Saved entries

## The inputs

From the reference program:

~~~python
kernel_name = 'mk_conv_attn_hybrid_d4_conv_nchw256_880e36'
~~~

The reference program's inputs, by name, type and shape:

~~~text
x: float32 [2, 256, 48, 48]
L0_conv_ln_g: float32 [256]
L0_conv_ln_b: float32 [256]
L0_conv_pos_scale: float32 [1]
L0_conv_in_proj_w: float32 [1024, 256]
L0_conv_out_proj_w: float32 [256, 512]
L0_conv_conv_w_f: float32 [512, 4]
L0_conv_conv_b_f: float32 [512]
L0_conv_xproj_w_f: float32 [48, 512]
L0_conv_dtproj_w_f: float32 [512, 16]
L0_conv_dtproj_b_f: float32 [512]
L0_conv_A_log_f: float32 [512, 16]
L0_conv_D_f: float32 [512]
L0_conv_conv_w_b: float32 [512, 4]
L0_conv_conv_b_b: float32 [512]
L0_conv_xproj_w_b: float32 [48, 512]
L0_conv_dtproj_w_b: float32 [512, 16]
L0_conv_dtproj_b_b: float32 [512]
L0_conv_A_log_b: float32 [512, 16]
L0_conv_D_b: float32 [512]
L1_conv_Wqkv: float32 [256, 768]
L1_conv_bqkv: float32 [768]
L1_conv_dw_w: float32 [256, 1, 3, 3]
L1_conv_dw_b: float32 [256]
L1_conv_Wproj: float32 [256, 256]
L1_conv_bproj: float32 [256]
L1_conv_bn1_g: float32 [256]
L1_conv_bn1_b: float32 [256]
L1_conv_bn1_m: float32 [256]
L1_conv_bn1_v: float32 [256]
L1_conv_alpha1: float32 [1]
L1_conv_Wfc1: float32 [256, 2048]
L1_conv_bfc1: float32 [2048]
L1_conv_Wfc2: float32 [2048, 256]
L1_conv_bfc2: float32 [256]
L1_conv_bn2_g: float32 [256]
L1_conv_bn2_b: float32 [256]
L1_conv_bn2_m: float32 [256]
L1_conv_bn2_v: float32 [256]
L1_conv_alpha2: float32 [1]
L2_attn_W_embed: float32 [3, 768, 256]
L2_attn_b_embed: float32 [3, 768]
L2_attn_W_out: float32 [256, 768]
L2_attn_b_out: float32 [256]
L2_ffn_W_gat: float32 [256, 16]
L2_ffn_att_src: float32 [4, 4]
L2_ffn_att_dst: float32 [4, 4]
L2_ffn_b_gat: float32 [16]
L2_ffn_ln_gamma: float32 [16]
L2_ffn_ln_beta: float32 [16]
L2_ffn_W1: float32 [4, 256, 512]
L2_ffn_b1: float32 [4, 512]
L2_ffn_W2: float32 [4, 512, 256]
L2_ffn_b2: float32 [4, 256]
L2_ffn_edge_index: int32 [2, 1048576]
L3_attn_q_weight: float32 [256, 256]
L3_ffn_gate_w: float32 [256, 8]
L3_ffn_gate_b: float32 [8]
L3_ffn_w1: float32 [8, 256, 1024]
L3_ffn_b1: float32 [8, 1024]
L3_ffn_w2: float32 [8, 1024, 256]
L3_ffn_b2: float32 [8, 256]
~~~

==

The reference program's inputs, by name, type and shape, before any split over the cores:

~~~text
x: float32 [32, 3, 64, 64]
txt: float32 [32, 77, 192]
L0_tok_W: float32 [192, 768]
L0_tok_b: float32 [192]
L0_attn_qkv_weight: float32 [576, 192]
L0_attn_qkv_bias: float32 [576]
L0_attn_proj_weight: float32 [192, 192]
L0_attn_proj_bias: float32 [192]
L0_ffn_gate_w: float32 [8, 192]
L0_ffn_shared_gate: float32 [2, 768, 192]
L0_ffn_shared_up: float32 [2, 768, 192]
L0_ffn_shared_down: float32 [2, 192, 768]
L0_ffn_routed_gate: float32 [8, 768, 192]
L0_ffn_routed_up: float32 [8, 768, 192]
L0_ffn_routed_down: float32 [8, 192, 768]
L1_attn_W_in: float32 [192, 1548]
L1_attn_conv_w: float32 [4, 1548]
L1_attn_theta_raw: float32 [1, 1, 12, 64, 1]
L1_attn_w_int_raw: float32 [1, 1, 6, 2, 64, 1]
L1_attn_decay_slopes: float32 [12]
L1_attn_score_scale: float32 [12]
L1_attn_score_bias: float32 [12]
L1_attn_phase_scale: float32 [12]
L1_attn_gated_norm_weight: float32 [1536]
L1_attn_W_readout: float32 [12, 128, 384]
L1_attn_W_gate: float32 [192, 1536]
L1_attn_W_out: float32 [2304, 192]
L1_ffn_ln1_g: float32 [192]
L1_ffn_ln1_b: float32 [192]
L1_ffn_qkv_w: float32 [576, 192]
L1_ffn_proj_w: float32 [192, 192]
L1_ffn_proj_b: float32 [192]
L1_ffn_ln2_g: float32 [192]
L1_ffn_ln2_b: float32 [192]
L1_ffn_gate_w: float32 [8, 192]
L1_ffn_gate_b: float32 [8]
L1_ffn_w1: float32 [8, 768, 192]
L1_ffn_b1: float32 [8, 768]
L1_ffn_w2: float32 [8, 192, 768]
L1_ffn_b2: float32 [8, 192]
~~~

TASK STATEMENT: Check the entries above for the word "program" and copy every line where it turns up.

TASK RESULT:
From the reference program:
The reference program's inputs, by name, type and shape:
The reference program's inputs, by name, type and shape, before any split over the cores:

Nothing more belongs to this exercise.